### Work request
Locate every line in the records below that contains the word "finite", and copy each one.

___ Extracted material

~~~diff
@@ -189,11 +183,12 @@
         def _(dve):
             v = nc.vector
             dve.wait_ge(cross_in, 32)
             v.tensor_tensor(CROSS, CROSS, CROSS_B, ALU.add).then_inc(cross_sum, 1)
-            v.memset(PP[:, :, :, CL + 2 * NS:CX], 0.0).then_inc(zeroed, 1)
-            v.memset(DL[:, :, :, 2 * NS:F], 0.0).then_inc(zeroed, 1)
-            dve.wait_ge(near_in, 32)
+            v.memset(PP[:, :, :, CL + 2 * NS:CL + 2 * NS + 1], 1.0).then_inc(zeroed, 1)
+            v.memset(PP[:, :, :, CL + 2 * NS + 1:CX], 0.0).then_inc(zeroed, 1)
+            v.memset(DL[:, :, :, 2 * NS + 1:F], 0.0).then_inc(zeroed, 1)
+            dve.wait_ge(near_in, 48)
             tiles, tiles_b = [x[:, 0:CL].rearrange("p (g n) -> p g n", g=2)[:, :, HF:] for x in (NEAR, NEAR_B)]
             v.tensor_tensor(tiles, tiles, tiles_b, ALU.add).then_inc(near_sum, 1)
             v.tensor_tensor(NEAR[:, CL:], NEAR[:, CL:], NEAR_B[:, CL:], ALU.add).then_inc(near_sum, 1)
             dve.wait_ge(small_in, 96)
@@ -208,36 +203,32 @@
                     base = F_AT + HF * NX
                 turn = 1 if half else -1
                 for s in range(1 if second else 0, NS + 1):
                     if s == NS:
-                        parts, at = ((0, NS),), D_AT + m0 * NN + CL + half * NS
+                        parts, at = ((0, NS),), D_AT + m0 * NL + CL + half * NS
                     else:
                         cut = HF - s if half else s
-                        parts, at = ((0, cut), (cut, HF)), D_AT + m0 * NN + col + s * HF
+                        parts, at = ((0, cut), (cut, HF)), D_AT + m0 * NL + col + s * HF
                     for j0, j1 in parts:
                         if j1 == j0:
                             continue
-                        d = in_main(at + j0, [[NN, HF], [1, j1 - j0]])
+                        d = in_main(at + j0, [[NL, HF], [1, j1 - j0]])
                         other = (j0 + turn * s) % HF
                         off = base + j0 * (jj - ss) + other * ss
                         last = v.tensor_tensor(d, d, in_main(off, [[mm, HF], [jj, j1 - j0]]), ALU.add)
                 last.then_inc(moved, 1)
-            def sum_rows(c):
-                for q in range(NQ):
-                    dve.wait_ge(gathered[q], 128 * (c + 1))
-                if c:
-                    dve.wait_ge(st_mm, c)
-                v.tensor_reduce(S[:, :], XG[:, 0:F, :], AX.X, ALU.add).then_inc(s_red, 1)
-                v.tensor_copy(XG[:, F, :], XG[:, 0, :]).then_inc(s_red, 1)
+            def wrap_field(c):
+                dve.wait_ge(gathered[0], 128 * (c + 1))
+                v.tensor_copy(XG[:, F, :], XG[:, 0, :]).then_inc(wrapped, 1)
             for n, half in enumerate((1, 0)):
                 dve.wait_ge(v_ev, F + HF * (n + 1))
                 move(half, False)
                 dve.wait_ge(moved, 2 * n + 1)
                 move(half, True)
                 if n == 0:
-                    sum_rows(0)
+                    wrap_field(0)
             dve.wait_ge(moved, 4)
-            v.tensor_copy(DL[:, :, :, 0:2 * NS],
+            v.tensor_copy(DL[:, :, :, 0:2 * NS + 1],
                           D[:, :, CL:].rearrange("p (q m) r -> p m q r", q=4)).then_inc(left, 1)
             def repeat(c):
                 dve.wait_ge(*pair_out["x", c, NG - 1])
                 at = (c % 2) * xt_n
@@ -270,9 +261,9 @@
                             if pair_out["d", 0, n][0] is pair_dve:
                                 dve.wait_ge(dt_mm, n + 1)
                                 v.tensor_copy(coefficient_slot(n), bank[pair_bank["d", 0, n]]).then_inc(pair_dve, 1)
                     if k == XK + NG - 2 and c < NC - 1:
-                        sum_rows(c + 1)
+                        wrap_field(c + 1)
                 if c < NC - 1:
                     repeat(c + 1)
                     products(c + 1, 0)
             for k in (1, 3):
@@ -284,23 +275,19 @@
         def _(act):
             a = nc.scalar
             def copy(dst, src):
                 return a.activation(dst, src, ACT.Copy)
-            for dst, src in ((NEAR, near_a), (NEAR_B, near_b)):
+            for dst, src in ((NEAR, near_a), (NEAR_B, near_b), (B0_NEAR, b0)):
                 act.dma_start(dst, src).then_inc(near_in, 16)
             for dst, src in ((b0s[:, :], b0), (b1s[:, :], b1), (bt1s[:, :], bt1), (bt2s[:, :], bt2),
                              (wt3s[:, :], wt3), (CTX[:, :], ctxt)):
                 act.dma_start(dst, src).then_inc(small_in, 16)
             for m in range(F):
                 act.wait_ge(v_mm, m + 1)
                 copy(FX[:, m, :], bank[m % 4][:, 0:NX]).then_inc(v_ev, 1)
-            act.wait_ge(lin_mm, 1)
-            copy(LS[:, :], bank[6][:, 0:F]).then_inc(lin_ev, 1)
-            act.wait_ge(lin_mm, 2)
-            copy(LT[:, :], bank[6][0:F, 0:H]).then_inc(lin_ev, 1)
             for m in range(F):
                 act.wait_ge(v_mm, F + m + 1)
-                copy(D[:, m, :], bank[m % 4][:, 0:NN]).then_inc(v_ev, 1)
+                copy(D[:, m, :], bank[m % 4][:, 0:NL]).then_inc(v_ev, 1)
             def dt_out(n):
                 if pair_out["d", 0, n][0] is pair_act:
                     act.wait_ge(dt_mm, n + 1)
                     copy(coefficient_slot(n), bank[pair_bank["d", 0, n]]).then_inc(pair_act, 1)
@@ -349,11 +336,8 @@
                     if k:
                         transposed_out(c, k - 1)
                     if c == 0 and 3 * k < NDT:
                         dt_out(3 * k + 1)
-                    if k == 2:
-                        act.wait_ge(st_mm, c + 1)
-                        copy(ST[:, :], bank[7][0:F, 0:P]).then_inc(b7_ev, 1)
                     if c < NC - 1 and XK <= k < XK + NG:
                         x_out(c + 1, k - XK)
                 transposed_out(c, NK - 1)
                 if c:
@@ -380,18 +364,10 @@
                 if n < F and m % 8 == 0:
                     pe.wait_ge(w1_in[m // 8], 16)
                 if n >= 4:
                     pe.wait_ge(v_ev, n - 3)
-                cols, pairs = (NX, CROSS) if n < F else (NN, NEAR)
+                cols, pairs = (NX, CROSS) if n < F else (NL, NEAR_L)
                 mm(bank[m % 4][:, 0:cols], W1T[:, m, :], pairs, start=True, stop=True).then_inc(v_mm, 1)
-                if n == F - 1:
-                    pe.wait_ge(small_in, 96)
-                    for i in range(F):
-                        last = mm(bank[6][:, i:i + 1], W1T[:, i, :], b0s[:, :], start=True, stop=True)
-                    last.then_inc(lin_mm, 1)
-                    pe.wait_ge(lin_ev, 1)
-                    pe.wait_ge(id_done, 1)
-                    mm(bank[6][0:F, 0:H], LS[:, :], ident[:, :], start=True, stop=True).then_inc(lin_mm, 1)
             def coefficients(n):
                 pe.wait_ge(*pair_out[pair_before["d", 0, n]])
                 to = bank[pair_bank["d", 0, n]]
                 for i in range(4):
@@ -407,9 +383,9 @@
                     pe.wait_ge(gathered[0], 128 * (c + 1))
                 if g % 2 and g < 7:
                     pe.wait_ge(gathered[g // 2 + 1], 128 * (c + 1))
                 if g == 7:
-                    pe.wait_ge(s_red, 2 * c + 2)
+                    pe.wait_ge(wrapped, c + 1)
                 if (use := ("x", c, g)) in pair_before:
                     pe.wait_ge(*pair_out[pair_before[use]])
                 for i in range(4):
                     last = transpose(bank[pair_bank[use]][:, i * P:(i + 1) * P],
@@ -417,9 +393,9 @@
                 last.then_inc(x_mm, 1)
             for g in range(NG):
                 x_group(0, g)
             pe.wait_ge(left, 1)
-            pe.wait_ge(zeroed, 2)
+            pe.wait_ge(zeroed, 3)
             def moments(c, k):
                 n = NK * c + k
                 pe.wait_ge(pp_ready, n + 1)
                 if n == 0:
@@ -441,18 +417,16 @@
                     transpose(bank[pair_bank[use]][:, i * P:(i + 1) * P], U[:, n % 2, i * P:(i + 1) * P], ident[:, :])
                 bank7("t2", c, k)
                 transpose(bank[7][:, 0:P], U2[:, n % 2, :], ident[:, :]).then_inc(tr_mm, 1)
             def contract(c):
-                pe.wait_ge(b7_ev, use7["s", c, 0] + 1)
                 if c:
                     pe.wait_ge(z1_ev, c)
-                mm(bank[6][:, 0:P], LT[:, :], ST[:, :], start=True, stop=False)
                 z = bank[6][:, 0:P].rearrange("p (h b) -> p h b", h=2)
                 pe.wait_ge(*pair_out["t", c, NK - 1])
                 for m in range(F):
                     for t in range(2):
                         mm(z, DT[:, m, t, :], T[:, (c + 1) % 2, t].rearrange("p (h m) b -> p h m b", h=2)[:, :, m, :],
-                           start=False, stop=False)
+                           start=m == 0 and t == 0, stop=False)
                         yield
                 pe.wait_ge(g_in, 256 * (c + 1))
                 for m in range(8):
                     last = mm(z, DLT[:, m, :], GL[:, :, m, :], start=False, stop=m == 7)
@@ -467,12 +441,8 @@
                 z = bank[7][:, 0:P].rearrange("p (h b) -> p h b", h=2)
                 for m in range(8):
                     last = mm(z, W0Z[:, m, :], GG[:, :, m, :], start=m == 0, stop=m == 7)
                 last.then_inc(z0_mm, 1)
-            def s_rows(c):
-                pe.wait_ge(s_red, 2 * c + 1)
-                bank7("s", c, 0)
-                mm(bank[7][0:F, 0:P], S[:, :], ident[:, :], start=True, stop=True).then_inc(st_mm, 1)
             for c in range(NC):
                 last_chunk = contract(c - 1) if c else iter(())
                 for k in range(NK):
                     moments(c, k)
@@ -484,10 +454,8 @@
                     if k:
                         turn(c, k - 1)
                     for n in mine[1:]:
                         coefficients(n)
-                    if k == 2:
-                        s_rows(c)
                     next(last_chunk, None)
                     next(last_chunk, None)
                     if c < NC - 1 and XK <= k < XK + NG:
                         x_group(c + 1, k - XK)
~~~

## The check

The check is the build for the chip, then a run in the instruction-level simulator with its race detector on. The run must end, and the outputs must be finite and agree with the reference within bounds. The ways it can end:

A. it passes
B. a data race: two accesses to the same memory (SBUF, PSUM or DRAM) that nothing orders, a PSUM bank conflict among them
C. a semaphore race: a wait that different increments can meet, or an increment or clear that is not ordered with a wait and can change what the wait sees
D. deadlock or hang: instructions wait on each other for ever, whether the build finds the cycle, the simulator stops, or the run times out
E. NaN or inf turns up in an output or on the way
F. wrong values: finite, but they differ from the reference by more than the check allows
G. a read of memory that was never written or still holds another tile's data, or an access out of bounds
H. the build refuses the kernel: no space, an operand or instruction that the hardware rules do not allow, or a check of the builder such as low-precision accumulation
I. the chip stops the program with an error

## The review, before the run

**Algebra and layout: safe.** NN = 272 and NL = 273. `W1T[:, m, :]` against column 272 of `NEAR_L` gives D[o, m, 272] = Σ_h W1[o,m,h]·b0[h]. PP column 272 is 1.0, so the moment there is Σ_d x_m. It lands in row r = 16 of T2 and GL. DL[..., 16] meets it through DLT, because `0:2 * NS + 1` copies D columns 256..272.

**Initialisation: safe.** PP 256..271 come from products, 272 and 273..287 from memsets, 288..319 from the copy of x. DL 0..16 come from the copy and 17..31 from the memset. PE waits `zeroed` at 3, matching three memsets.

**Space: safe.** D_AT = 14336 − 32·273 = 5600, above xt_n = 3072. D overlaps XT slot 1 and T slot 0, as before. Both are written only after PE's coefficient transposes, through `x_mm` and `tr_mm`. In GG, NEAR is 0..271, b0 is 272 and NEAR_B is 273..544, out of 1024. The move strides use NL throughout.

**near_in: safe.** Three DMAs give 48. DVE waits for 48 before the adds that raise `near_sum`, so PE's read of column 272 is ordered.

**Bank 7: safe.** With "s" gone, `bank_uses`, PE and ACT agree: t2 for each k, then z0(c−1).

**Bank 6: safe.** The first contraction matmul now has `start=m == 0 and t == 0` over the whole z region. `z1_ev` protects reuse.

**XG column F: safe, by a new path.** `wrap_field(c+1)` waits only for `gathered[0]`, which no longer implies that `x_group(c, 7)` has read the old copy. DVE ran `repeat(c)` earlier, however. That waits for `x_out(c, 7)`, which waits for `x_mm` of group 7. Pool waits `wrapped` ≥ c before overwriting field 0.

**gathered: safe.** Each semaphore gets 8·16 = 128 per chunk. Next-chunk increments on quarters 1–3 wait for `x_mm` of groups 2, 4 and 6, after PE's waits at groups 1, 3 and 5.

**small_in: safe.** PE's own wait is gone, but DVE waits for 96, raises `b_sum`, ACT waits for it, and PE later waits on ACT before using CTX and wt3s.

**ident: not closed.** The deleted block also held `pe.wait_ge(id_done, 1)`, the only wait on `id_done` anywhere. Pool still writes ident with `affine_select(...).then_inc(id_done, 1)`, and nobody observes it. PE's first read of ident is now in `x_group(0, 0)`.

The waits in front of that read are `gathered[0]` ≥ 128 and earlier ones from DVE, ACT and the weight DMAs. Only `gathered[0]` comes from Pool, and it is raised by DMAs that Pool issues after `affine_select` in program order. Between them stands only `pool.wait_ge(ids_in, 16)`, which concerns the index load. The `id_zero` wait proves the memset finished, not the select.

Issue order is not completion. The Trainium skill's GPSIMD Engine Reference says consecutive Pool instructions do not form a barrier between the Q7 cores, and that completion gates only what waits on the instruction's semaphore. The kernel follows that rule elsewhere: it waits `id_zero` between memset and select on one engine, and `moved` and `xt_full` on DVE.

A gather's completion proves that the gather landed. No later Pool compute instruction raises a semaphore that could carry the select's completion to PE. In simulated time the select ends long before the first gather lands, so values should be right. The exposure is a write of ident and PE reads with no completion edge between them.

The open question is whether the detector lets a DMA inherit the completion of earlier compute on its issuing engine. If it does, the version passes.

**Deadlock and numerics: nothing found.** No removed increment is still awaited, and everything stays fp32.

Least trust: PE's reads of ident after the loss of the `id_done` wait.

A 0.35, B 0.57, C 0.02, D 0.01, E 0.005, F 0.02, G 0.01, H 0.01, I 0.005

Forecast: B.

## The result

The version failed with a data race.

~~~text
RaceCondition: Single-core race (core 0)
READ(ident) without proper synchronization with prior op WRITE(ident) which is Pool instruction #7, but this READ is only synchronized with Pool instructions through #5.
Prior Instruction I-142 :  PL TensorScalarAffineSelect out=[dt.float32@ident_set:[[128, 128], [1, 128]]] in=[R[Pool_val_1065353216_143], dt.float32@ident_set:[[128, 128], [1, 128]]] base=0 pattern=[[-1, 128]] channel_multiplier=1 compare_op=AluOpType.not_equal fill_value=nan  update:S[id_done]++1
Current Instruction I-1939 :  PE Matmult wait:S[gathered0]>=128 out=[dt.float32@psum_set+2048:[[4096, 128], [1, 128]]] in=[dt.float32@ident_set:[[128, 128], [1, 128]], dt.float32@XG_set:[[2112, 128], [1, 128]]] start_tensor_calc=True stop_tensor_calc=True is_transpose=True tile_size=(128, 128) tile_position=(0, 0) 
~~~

______

### Answer area
The check is the build for the chip, then a run in the instruction-level simulator with its race detector on. The run must end, and the outputs must be finite and agree with the reference within bounds. The ways it can end:
F. wrong values: finite, but they differ from the reference by more than the check allows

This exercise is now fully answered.